You need to think through the behaviours you want to incentivise.
I think that removing the executive/legislative split in the US would be far more radical in practice than any other change short of ending elected government, and for that reason I'm inclined to not do it. That's why I vaguely proposed an executive parliament separate from the legislature (which I call the Electoral College because it makes it seem familiar even though it's a radically different institution)
RCV is good. It provides incentives for candidates and parties to be less shitty to each other, and engages both voters and parties who are alienated by the 2 party structure. I think the long term benefit to our civic life is much larger than the direct impact on a few marginal elections that would have flipped in hindsight.
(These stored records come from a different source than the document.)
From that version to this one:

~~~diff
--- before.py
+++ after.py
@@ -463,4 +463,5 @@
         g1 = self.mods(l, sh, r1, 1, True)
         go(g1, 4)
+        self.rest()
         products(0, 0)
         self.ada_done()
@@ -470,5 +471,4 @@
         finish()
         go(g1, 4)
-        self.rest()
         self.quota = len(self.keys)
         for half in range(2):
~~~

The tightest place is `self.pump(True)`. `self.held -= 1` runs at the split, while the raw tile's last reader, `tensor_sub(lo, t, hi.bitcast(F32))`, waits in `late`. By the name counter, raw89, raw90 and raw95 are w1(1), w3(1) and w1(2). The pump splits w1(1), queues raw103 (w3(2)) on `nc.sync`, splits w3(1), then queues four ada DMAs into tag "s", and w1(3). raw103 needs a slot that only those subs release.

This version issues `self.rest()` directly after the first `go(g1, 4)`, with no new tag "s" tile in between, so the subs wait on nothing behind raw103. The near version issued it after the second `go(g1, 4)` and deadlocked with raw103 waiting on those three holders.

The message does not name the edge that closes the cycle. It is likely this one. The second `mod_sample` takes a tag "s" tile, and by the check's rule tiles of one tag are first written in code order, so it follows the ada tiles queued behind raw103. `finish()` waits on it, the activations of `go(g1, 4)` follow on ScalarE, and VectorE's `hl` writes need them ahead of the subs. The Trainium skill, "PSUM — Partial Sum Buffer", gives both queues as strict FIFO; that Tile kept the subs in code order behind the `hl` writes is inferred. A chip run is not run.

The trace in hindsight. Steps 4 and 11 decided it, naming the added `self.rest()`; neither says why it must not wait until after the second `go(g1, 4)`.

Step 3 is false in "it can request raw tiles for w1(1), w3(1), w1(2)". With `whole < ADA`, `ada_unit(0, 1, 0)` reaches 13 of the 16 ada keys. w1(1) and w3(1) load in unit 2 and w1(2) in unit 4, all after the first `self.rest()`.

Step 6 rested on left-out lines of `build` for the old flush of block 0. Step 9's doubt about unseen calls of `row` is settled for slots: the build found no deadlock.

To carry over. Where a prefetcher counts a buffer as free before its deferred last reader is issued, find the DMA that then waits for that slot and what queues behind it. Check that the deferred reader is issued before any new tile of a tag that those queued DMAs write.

No one in Australia believes that candidates are incentivized to be 'less shitty to each other'
>engages both voters and parties who are alienated by the 2 party structure
Australia's used RCV for a century, and the same 2 parties get 90-95% of their lower house every single election. They actually have a *more* entrenched 2 party system than Britain, which uses FPTP!
Do you think candidates would be worse or the 2 party system less entrenched if Australia switched to FPTP?
+1000. I've been trying to make this argument for years.
San Francisco has RCV. Mayoral candidates are nasty to each other and it’s an entrenched one party system.
would it be better if it was a FFTP democratic primary which decided the Mayors race?
California eliminated partisan primaries, except for President, in 2010 with Proposition 14.
Matt’s Lisa Murkowski example shows a very common misconception about RCV.
Let’s suppose Alaska has a top-4 RCV election with the following first-choice results:
—MAGA Republican: 35%
—Lisa Murkowski: 32%
—Moderate Dem: 28%
—Progressive Dem: 5%
What happens? The Progressive Dem gets knocked out and their votes go to the Moderate Dem, who now has 33%. Lisa Murkowski then gets knocked out, and if we suppose that her supporters’ second choices are evenly split between Moderate Dem and MAGA Republican then the result is 49% Moderate Dem, 51% MAGA Republican. The MAGA Republican wins! Or if Murkowski’s supporters’ second choices tilted slightly Dem, then the Moderate Dem wins. In neither case does the median voter’s candidate win. 🫠
Vote-splitting and the spoiler effect are major issues in RCV and can lead to unpredictable consequences like above. The system incentives consolidation into two candidates. In fact, one of the Republicans running for Alaska’s House seat smartly dropped out in order to consolidate Republican support and avoid vote-splitting:
https://alaskabeacon.com/2024/08/27/why-are-some-republican-candidates-quitting-alaskas-general-election-strategy/
RCV does not magically push more centrist candidates to win elections. In fact, one of its well-known problems is what’s called the “center squeeze” where centrist candidates get squeezed out and people at the fringes get elected: https://en.wikipedia.org/wiki/Center_squeeze
Alaska itself infamously had this problem two years ago: https://en.wikipedia.org/wiki/2022_Alaska's_at-large_congressional_district_special_election
This is definitely possible. But it’s much harder to predict, so it doesn’t encourage as much strategic voting, unless the candidates are very clearly linearly ordered (and then, only by supporters of the most extreme candidates). And even when this does happen, the winner has significant support.
Alaska’s problem is due to IRV, they should keep ranked voting but use a better method which will select the Condorcet winner if there is one.
And the center squeeze is an even bigger problem with two-party FPTP elections, it’s not due to ranked voting.